US Secretary of State Antony Blinken presented the new administration’s fresh approach to North Korea, which has already denounced it, at the Group of Seven’s first in-person talks in two years. With Covid raging in India but gaining control in the West, Britain invited foreign ministers from the G7 club to London to formulate a post-pandemic agenda and plan for a G7 summit next month in southwest England.
The three-day talks will also discuss growing tensions with Russia and China, as well as diplomacy to resurrect a nuclear agreement with Iran. India, South Korea, South Africa, and ASEAN bloc chair Brunei have been invited as guests.
Blinken met separately with the foreign ministers of Japan and South Korea at his hotel days after President Joe Biden completed a review of North Korean strategy amid strict anti-Covid measures including movement restrictions.
“We are grateful to have this opportunity to have in-depth discussions with the US following the end of your policy review,” Chung Eui-yong, a South Korean, said, welcoming Biden’s “very constructive and responsive letter” to Congress last week.

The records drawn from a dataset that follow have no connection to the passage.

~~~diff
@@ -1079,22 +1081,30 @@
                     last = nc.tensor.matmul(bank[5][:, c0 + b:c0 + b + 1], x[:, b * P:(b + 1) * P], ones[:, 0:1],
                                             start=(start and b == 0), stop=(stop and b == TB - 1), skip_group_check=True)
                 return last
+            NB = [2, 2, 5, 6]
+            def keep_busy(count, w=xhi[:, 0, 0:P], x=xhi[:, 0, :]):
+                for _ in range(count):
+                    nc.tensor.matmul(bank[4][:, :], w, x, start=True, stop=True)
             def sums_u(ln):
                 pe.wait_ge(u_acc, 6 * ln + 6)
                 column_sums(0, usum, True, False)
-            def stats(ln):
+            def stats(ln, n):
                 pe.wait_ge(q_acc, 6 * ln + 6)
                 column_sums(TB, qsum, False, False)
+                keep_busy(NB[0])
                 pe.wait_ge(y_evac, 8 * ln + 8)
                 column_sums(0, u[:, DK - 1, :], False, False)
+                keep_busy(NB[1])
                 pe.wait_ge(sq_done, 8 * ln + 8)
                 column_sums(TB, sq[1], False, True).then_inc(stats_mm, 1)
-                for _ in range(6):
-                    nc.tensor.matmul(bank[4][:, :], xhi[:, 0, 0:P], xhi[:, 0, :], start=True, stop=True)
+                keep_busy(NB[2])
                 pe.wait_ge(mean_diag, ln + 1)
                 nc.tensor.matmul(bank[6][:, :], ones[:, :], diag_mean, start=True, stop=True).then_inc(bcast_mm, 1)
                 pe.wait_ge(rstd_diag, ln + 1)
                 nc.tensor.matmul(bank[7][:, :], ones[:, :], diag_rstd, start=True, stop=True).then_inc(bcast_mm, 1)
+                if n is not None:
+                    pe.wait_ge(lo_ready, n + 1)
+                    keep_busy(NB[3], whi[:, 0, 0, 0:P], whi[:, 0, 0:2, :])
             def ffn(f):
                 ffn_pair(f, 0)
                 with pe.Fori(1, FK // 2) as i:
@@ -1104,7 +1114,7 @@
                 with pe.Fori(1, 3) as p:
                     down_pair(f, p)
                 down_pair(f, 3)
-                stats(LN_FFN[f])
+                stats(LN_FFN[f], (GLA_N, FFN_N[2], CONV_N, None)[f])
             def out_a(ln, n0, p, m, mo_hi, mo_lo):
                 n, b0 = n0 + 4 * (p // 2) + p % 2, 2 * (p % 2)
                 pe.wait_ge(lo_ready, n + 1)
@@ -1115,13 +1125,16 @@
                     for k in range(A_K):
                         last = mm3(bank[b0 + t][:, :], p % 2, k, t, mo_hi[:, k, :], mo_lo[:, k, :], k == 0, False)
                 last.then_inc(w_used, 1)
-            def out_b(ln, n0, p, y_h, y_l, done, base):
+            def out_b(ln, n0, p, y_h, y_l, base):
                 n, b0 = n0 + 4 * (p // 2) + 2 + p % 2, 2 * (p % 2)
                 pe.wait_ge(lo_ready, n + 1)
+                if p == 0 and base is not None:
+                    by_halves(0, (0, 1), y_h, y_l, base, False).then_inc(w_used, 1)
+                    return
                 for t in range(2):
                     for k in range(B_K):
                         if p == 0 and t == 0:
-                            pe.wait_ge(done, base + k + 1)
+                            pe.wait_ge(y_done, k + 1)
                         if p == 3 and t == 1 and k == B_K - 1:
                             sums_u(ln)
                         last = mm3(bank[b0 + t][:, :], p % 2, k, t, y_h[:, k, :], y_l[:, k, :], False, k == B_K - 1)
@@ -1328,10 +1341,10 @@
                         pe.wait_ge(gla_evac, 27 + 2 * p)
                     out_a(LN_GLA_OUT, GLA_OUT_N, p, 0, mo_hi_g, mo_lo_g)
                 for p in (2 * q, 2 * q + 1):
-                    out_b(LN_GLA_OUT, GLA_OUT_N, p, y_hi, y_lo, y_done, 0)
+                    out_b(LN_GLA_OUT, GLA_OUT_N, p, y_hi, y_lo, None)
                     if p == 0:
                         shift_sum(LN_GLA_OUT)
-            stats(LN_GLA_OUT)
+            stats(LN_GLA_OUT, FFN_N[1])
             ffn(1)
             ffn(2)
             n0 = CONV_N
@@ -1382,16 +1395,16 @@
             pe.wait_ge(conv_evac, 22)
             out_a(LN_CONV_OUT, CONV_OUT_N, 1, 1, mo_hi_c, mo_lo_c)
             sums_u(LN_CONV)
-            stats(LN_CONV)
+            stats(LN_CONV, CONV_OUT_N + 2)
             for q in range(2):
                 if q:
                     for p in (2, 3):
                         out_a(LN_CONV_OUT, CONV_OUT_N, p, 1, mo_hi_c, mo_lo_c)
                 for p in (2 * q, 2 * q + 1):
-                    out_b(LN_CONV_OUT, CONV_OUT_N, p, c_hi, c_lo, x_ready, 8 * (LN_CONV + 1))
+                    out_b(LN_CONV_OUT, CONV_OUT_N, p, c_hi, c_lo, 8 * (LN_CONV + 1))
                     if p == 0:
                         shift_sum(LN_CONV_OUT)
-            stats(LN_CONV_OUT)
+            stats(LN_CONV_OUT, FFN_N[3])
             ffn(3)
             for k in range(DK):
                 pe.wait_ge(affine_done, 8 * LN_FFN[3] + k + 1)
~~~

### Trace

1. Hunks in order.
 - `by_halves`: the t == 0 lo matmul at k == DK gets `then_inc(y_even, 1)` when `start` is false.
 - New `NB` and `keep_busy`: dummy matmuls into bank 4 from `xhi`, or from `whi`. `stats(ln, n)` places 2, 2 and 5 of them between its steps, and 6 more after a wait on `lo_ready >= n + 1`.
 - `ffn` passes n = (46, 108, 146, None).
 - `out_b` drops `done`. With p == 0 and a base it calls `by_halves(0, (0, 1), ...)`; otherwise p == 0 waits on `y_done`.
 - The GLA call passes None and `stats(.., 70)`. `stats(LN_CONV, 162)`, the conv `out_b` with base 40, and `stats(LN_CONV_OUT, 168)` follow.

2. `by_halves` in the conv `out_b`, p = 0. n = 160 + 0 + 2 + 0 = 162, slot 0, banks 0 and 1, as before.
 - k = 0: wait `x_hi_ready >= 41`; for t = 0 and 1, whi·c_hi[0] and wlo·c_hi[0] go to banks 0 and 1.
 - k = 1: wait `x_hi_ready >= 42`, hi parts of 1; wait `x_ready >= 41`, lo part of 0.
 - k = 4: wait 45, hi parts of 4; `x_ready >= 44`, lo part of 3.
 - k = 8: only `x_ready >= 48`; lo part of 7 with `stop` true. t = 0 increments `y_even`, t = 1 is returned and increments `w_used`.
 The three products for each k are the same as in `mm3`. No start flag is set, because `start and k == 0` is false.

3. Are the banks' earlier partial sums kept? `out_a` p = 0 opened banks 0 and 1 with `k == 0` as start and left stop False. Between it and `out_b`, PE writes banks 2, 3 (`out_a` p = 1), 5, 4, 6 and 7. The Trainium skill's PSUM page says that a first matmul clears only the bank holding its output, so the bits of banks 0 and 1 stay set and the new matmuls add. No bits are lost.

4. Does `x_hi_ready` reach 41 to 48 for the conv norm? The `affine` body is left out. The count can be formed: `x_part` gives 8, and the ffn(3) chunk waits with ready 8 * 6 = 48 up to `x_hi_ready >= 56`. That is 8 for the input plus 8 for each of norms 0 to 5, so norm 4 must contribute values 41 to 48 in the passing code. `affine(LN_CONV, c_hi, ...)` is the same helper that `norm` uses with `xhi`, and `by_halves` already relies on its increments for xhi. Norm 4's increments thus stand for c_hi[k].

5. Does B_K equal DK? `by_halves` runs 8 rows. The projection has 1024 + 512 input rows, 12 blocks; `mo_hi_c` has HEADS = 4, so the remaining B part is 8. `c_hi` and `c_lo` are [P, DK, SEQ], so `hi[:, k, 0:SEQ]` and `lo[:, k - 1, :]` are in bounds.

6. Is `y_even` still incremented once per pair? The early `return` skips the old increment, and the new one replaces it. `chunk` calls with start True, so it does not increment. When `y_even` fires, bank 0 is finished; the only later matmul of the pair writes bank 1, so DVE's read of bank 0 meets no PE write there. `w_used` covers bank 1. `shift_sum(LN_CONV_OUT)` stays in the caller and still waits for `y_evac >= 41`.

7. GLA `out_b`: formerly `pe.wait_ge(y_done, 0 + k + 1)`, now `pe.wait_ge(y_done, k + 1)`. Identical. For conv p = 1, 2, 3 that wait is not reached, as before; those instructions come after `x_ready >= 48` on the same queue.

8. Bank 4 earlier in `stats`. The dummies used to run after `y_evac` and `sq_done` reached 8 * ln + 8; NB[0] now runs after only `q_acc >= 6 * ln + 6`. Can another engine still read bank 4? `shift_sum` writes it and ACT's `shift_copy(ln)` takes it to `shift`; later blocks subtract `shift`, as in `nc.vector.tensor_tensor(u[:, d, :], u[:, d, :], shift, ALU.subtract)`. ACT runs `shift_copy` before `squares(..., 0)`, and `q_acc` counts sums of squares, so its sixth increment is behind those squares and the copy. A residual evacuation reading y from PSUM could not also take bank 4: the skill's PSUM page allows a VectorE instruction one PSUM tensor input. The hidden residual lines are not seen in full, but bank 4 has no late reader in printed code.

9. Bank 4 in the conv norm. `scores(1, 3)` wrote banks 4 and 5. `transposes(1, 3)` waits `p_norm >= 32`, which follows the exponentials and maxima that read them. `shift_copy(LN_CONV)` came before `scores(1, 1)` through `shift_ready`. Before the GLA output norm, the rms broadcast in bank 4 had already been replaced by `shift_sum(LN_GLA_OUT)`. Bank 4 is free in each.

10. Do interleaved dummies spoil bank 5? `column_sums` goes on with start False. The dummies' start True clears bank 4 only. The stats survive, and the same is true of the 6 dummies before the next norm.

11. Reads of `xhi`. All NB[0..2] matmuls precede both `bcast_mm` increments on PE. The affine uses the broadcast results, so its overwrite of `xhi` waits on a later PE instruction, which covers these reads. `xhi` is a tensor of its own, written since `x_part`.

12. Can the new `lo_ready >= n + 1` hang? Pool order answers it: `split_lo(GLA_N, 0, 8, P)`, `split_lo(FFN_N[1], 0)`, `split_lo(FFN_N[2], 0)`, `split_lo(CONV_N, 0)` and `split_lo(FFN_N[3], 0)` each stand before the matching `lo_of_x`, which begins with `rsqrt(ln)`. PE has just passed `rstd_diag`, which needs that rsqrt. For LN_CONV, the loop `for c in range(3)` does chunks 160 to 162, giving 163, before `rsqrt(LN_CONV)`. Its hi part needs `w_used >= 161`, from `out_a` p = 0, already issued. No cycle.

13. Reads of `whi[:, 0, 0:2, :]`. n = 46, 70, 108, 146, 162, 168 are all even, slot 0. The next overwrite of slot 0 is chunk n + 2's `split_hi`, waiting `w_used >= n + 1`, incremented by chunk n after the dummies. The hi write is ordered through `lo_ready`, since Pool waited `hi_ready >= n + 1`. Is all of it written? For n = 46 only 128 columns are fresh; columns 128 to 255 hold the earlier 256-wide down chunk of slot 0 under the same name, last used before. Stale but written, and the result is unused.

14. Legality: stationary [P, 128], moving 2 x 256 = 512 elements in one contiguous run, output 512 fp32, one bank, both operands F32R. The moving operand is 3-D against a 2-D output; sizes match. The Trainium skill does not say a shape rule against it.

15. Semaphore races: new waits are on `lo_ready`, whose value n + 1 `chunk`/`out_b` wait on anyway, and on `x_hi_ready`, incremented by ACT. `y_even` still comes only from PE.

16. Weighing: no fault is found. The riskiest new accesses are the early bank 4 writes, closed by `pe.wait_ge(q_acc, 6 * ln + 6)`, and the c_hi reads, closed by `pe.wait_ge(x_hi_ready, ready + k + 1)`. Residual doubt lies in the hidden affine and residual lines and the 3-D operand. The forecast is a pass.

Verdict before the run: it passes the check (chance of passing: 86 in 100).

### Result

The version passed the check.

Blinken and Japanese Foreign Minister Toshimitsu Motegi “shared their concerns regarding North Korea’s nuclear and ballistic missile programmes,” according to the State Department. They decided to collaborate with Japan’s former competitor South Korea “towards the denuclearization of the Korean peninsula,” according to a statement.
Middle path on North Korea
After his predecessor Donald Trump’s extraordinary, highly personalized diplomacy, which included three made-for-television meetings with the authoritarian state’s young leader Kim Jong Un, Biden ordered an evaluation of North Korea’s strategy.
The review suggested a middle ground by moving away from Trump’s bold but ultimately futile attempt to negotiate a broad compromise that could potentially put the Korean War to an end after seven decades. However, the White House has stated that it would negotiate with North Korea, a departure from former President Barack Obama’s strategy of “strategic patience,” or keeping Pyongyang at a distance until its behavior improves.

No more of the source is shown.